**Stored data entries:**

#####

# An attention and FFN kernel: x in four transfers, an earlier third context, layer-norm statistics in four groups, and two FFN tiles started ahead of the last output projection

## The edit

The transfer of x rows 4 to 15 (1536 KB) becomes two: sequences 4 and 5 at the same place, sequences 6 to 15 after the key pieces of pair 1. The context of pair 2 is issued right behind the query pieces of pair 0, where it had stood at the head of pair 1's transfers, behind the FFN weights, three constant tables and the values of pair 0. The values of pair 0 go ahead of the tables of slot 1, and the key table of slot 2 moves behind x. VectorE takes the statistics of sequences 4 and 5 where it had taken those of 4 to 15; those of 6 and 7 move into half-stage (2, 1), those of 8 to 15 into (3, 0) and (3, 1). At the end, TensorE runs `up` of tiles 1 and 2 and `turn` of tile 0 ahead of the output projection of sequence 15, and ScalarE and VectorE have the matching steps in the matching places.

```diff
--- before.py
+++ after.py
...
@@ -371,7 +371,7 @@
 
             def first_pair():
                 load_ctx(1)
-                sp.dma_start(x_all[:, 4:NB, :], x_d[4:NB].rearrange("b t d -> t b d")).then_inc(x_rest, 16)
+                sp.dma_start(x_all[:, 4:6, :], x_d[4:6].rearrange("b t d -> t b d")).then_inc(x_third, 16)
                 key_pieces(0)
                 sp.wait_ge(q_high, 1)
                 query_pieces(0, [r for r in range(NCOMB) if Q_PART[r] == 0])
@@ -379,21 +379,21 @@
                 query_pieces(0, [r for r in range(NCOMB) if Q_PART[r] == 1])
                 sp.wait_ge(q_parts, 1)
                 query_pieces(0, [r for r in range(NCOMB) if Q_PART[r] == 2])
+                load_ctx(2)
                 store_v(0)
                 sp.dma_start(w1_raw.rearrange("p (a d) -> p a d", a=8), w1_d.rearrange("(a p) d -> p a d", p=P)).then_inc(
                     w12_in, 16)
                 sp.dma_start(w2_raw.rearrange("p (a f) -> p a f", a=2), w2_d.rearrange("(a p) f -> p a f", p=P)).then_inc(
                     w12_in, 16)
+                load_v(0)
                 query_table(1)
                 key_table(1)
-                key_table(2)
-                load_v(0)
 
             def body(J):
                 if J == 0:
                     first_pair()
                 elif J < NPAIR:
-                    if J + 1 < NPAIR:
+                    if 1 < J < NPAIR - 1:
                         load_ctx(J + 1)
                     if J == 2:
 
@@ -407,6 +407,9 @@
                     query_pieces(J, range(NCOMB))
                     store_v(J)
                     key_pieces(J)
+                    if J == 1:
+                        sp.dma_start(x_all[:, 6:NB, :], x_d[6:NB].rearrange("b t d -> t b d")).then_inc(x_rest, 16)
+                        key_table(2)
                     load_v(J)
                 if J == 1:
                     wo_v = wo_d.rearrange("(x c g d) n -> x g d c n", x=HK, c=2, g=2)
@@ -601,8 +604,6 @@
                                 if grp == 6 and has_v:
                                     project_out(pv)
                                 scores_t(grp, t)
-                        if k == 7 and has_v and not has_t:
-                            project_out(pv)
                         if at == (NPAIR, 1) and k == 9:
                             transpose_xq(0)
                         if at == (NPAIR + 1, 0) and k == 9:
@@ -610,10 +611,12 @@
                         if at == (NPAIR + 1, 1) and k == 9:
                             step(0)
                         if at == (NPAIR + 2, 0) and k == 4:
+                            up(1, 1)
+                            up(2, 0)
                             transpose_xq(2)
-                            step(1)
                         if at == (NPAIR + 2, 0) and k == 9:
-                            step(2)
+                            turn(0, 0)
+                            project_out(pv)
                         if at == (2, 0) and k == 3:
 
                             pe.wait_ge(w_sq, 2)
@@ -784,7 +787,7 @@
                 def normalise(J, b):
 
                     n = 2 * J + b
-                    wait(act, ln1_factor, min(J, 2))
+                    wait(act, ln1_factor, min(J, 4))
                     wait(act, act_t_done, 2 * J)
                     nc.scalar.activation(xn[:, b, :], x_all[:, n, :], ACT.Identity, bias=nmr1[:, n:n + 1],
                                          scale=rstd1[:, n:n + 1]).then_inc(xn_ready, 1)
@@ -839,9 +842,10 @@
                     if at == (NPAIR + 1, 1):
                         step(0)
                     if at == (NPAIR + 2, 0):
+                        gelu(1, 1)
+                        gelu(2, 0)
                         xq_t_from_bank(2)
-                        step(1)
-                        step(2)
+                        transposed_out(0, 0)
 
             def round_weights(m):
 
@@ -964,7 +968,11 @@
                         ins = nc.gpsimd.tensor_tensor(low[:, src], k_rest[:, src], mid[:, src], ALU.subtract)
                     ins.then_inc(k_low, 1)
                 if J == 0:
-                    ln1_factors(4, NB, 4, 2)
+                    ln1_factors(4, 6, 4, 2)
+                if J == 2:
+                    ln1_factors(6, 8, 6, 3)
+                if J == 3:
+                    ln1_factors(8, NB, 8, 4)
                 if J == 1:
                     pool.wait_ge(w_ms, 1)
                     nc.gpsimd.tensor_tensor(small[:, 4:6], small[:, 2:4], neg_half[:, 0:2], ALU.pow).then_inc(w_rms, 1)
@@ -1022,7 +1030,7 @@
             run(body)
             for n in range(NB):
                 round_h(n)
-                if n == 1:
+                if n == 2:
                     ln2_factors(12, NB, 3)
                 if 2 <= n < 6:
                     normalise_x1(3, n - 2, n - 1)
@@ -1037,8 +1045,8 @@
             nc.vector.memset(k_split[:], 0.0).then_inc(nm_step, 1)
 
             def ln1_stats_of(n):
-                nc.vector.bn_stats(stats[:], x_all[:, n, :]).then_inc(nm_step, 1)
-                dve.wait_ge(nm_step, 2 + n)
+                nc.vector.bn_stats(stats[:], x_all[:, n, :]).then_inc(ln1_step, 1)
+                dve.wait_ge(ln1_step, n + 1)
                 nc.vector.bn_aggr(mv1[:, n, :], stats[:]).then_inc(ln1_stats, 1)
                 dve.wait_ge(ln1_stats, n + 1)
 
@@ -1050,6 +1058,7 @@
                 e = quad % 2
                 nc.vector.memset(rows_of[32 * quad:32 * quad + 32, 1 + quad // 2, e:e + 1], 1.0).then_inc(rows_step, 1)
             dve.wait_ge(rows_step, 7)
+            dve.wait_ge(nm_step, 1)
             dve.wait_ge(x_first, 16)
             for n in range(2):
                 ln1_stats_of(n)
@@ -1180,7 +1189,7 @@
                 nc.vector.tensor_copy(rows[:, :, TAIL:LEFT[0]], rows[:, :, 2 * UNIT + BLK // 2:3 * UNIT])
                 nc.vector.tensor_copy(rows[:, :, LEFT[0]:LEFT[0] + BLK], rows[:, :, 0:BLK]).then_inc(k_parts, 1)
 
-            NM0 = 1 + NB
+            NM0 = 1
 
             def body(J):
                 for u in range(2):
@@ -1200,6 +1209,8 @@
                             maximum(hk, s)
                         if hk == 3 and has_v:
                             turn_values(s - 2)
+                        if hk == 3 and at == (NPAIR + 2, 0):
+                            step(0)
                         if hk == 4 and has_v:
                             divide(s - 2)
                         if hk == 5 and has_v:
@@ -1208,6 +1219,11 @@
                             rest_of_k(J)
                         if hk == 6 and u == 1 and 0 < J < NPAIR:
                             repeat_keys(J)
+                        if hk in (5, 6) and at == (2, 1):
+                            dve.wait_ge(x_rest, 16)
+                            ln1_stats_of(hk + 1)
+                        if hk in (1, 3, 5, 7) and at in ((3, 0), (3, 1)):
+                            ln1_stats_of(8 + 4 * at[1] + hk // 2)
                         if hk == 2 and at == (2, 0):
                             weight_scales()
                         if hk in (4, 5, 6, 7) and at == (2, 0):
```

#####

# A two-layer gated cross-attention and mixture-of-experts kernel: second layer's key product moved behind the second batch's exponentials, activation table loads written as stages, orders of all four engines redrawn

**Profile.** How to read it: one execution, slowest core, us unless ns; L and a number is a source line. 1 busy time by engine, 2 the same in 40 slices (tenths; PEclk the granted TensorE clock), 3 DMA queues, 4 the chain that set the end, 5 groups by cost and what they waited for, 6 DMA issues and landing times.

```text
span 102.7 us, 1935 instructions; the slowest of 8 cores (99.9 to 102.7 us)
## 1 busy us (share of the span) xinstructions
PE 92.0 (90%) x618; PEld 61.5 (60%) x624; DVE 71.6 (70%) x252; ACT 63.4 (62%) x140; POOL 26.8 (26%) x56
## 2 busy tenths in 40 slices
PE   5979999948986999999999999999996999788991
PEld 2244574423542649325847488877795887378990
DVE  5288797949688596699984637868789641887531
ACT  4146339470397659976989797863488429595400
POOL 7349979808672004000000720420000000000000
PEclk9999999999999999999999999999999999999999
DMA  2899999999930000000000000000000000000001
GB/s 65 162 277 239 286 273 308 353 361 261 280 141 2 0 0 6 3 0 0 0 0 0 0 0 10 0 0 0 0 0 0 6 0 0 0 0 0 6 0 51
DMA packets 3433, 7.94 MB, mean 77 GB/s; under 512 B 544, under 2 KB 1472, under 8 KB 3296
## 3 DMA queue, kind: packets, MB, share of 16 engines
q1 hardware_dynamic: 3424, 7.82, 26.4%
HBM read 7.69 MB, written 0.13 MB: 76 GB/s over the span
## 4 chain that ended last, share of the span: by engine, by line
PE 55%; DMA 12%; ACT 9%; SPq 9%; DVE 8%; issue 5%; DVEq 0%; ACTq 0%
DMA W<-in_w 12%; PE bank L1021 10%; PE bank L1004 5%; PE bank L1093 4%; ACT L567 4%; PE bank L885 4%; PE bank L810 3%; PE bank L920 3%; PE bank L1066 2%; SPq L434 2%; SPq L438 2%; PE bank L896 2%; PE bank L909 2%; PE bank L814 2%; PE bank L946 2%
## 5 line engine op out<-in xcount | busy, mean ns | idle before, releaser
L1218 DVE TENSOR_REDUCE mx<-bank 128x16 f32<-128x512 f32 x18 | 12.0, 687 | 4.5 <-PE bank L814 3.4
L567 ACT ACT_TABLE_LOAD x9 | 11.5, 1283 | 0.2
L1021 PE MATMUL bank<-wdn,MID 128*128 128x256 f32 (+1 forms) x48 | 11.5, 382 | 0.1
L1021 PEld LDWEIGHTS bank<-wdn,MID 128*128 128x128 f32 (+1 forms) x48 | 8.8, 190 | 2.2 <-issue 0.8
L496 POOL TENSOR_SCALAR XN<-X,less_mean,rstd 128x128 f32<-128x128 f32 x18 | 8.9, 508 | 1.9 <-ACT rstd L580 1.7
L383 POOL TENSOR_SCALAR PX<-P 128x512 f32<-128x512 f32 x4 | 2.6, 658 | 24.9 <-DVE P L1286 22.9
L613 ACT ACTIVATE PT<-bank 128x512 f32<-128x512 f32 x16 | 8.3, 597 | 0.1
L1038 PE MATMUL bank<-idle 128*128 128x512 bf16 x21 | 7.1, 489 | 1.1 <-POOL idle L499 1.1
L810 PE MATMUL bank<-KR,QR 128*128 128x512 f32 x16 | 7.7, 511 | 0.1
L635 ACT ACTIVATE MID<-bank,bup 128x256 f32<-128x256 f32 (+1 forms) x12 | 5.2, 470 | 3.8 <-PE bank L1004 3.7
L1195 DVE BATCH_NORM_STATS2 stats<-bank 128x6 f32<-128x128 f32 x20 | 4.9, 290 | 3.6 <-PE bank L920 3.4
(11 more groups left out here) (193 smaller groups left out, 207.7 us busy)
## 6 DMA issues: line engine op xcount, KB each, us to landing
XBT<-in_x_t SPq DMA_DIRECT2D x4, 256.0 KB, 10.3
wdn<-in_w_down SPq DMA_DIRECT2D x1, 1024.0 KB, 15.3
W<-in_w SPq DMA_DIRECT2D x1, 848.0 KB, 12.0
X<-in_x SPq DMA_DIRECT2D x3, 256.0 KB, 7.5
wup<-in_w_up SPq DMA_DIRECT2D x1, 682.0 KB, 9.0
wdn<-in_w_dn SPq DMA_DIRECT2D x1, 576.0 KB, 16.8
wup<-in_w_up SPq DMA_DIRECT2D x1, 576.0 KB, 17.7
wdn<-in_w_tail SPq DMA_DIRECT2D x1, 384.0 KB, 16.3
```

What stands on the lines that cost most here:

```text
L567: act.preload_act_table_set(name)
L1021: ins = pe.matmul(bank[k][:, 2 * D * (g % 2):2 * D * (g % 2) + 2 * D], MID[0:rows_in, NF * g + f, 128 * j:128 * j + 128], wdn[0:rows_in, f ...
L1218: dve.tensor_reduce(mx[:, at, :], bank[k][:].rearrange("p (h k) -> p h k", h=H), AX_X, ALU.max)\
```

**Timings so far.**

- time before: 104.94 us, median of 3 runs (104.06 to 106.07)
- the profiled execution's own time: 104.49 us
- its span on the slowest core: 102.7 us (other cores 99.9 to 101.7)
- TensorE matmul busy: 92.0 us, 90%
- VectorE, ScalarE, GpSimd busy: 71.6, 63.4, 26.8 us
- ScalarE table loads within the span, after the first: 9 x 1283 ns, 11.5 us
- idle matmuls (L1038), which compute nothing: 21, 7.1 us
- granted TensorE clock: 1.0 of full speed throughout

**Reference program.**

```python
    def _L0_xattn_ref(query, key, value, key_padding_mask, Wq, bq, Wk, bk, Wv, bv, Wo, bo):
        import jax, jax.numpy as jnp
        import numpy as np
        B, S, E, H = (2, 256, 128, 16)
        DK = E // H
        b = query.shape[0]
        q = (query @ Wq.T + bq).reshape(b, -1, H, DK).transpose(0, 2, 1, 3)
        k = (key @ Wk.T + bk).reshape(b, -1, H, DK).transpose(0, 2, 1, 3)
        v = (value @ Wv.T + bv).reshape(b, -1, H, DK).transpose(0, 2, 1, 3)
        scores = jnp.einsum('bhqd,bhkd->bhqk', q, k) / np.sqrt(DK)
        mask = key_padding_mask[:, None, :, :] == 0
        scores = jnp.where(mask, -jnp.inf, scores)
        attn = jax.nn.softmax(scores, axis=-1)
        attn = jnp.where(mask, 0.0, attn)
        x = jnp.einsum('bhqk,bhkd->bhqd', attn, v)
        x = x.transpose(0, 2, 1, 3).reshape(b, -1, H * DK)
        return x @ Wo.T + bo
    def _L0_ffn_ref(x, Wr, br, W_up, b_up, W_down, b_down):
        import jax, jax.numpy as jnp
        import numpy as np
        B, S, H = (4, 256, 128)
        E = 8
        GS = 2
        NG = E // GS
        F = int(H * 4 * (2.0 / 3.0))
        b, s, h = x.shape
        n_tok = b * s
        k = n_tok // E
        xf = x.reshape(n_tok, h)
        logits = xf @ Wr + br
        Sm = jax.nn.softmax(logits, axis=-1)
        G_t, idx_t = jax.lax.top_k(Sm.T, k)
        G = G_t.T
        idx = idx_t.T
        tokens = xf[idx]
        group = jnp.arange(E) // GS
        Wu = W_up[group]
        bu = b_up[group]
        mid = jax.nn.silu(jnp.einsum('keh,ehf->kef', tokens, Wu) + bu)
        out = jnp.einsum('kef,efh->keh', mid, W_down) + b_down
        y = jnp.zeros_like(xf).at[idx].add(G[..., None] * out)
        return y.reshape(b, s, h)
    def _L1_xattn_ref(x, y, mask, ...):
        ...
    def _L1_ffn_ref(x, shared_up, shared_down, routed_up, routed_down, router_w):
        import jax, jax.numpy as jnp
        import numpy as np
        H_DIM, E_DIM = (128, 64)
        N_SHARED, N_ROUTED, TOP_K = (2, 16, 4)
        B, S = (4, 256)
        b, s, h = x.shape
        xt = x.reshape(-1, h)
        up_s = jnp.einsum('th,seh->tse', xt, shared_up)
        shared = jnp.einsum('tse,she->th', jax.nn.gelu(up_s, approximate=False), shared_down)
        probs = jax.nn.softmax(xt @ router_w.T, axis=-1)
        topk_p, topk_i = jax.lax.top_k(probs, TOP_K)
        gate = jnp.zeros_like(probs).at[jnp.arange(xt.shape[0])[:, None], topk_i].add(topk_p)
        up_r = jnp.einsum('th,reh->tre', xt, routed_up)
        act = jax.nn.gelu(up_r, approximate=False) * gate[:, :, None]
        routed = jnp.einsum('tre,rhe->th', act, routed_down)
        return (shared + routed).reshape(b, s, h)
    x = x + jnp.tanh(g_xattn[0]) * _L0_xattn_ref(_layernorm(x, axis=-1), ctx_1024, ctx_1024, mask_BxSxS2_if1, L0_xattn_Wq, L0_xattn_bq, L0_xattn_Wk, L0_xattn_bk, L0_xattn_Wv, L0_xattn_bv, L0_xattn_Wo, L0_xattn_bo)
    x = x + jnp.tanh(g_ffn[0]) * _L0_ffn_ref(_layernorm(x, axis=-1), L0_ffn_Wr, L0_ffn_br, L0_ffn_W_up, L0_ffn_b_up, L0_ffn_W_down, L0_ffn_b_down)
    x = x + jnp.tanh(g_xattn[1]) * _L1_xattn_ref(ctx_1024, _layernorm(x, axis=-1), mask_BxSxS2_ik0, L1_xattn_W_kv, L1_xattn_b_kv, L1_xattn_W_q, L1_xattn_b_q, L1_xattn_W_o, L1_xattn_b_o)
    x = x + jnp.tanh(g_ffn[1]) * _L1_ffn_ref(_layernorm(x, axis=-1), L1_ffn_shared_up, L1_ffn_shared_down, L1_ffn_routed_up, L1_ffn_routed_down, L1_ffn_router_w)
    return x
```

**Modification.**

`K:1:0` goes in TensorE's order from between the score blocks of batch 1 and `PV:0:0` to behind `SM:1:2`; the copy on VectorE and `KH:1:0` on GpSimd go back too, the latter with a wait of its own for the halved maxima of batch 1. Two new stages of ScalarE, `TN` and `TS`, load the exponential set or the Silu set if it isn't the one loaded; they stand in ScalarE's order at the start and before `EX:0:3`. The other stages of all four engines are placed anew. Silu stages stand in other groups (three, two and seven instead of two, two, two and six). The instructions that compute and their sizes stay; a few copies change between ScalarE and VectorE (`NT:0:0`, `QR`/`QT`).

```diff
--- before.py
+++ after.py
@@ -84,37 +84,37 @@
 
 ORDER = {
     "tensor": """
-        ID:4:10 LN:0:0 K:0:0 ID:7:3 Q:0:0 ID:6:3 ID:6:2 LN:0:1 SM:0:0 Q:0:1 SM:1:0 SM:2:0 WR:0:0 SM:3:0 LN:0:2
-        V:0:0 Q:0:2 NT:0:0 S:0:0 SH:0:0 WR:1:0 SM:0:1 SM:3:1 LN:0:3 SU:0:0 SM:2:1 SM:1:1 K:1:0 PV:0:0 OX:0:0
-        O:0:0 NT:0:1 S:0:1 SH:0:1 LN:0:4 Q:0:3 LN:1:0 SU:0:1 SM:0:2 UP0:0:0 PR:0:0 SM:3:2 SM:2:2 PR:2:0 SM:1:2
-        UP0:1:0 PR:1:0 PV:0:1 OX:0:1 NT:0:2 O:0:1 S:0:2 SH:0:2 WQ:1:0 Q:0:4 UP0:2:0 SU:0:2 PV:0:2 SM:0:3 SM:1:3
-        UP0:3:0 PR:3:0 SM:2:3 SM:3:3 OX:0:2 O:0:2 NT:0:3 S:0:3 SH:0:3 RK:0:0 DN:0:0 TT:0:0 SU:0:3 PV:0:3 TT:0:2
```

#####

**EXERCISE:**
In the entries above, one line contains "# An attention" and another contains "## The edit". Reproduce exactly those two lines and the lines between them, nothing else.

**FINAL ANSWER:**
# An attention and FFN kernel: x in four transfers, an earlier third context, layer-norm statistics in four groups, and two FFN tiles started ahead of the last output projection

## The edit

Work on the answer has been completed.